刘壤最爱见他这份羞愤又无可奈何的窘迫,铁石心肠也给化作绕指柔。他宽宏大量地不再计较这人晚归令他空等,宠溺地将人抱起来,“那就听兄长的,我们回房再来……”
刘霄腿上放的一袋子蜜枣滚下来,骨碌骨碌,散落遍地,。
厚重的帘幕低垂,遮住一榻逶迤起伏,连绵不断。一只苍白纤细的手从幕布的缝隙中伸了出来,凌空虚虚地握着,好似急欲抓住点什么,却徒劳无获。不多时,便被人捉住,强硬地塞回了帘幕之中,那一道若隐若现的缝隙彻底重叠,再露不出半分光景。

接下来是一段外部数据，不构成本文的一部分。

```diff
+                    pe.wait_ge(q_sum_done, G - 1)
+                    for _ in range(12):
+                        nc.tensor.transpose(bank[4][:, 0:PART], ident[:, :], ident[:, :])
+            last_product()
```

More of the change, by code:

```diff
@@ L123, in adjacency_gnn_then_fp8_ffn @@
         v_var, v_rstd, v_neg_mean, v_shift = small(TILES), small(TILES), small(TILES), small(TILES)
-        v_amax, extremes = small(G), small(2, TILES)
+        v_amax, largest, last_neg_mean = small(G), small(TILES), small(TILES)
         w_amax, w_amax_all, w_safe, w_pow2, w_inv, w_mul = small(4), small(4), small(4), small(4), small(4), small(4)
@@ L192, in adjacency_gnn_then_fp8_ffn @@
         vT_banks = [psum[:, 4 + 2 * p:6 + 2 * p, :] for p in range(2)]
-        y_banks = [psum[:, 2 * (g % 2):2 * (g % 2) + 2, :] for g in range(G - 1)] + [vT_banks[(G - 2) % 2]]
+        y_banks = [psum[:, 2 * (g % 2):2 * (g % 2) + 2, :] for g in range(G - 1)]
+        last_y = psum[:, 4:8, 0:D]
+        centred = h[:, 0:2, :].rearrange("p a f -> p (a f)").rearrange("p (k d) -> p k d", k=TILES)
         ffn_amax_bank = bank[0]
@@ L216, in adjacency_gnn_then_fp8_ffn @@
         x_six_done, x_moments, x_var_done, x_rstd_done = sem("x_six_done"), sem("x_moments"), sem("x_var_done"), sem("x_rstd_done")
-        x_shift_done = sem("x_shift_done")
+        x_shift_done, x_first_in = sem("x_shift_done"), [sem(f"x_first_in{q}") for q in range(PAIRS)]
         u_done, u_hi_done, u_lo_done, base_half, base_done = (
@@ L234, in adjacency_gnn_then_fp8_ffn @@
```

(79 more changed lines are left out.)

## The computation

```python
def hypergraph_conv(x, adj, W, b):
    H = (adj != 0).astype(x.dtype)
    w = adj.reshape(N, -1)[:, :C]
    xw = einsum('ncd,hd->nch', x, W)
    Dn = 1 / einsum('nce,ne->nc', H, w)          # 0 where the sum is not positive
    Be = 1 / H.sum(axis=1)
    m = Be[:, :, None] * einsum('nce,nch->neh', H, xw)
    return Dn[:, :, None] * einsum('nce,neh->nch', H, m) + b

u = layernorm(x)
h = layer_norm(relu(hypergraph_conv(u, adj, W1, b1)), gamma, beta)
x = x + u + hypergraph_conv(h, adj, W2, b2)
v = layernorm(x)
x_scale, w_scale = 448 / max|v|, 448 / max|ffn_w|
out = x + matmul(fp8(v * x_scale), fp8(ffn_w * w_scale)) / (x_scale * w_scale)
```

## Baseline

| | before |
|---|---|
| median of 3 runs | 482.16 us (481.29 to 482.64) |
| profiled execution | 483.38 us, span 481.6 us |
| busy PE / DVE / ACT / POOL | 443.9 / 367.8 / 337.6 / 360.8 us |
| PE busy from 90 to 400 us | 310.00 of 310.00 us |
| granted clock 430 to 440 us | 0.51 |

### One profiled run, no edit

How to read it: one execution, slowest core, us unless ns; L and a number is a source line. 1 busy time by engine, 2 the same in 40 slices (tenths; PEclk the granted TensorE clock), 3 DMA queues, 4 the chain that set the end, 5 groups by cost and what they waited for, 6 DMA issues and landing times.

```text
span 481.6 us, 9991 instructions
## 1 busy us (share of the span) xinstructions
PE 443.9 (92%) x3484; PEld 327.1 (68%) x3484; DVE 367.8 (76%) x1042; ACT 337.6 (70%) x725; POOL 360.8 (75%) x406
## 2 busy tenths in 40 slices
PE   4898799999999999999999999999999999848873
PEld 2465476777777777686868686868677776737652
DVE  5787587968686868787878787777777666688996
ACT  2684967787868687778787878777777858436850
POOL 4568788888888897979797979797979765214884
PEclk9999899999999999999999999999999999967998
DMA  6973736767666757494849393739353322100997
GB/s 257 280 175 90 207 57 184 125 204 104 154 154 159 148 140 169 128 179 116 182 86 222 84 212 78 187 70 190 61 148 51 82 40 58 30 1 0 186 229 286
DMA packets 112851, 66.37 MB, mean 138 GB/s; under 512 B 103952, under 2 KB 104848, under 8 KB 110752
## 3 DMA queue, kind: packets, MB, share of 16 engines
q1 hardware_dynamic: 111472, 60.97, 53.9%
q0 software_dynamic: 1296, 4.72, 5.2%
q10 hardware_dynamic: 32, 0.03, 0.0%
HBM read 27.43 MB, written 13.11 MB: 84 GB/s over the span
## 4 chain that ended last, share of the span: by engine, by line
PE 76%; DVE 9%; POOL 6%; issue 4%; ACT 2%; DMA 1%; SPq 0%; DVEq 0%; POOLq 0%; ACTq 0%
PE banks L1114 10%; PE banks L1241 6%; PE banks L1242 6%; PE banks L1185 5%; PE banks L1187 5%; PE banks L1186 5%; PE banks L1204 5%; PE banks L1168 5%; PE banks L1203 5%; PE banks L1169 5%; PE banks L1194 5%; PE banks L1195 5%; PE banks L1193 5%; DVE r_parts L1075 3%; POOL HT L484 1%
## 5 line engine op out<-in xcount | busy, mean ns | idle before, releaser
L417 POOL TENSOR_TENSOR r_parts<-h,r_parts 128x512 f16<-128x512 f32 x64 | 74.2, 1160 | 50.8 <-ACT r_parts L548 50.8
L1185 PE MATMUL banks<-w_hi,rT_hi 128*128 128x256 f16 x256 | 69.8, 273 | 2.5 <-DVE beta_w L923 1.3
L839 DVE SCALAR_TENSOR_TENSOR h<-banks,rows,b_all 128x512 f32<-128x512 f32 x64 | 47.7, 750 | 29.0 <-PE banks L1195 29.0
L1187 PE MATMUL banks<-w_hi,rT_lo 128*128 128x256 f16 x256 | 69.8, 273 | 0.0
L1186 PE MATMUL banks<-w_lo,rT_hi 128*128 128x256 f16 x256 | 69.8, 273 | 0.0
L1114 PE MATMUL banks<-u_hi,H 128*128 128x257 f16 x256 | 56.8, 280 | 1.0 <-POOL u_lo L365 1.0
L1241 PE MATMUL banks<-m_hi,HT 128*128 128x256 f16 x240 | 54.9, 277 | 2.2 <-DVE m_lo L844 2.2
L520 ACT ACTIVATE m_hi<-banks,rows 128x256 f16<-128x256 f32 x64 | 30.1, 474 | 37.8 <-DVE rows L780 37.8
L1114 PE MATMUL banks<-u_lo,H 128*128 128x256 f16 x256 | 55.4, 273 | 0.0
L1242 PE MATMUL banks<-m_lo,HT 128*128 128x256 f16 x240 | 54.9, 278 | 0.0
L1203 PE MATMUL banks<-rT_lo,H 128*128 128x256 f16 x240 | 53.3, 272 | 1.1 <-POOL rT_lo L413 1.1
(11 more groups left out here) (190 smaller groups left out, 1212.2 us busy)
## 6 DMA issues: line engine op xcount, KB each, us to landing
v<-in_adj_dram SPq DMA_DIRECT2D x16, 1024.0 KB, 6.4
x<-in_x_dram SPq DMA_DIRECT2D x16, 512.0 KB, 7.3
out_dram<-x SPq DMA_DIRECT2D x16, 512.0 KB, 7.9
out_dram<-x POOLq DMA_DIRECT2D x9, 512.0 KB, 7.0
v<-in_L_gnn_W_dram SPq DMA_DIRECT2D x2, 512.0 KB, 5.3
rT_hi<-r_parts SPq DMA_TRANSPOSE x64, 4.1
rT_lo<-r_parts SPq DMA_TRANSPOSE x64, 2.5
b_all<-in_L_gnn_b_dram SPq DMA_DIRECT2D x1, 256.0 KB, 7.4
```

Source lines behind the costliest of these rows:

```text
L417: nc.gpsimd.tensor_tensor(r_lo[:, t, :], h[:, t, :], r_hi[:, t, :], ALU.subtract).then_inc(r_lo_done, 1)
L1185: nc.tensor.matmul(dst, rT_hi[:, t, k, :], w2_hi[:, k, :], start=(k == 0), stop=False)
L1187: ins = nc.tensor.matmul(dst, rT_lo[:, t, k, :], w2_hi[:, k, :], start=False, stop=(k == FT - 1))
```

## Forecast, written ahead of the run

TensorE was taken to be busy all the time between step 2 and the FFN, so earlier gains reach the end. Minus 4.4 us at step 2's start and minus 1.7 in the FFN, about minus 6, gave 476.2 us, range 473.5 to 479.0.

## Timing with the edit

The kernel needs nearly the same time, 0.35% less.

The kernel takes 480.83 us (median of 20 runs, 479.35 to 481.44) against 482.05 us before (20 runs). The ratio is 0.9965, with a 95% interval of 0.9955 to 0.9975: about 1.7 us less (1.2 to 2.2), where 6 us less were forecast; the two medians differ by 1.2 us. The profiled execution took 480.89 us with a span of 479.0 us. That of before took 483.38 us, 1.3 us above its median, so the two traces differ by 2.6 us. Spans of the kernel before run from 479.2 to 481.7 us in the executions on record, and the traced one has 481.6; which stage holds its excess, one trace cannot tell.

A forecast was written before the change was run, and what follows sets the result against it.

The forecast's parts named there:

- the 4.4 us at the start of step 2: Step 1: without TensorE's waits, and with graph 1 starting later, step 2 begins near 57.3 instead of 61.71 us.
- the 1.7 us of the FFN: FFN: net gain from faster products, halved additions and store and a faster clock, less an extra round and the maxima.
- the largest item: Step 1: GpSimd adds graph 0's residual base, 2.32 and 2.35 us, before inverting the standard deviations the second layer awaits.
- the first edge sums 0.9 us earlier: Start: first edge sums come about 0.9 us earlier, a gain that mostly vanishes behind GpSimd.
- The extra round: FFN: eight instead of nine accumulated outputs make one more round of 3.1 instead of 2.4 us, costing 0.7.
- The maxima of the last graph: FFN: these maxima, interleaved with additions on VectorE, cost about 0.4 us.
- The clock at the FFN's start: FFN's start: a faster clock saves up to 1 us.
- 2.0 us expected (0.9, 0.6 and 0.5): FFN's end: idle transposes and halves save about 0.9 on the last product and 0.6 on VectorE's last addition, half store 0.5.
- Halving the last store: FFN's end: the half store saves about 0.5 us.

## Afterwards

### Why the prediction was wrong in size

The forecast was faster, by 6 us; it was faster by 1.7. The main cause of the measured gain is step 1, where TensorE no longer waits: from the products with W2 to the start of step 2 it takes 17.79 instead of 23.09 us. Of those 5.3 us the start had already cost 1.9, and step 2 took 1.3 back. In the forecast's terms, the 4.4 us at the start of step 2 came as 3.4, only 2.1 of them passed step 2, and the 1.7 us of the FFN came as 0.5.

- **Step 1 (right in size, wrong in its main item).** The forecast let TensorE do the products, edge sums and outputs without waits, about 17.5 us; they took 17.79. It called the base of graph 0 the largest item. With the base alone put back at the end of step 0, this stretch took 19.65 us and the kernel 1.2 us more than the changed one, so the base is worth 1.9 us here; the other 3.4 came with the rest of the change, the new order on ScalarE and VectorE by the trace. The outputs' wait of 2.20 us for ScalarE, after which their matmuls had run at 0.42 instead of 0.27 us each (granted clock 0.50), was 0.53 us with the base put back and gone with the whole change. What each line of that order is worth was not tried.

不知过了多久,刘霄中途便已不堪重负,昏沉过去。末了,刘壤将他抱入水桶,替他仔细沐浴清洁。半睡半醒之间,刘霄问,“你不是要随陛下出征?”
刘壤一脸餍足,嗤了一声,“兄长终于记得了。”
刘霄浑噩间没那么多心思,“昨日不曾出发?”
刘壤拿乔,“你还好意思问?”
刘霄拧眉,“你知不知轻重。”
刘壤将他从水中捞出来,裹在厚厚的布巾中擦干净,又拿来一条新的干巾一丝不苟地擦拭秀发。
“我知轻重,要务在身,我本就明日再走。”
刘霄牵扯的心思落下,模模糊糊地“嗯”了一声,便睡了过去。
刘壤替他擦干发丝,将人塞进被子里,掖好被角。
“兄长还是在乎我的,是吗?”这么矫情的话,若是两人清醒时,他定然问不出口。刘壤甚至记不得,上一回心平气和地说话,是几年前的事了。
“不说,我就当你默认了。”他自嘲地笑了笑,转身离开。
慈宁宫中,李嬷嬷胆大包天地将太后从睡梦中惊醒。
刘氏面色难看,“你最好有十万火急之事。”
李嬷嬷挤眉弄眼,“太后,大事,大喜事。”
刘氏打了个哈欠,“讲”。
“探子来报,寅时有人夜访崔府后门,开门接应的乃国公夫人贴身婢女。此人逗留大约一刻钟,离开之后,出城前往大军出征的方向。我们的人跟过去,确认那人为北营统领刘壤。”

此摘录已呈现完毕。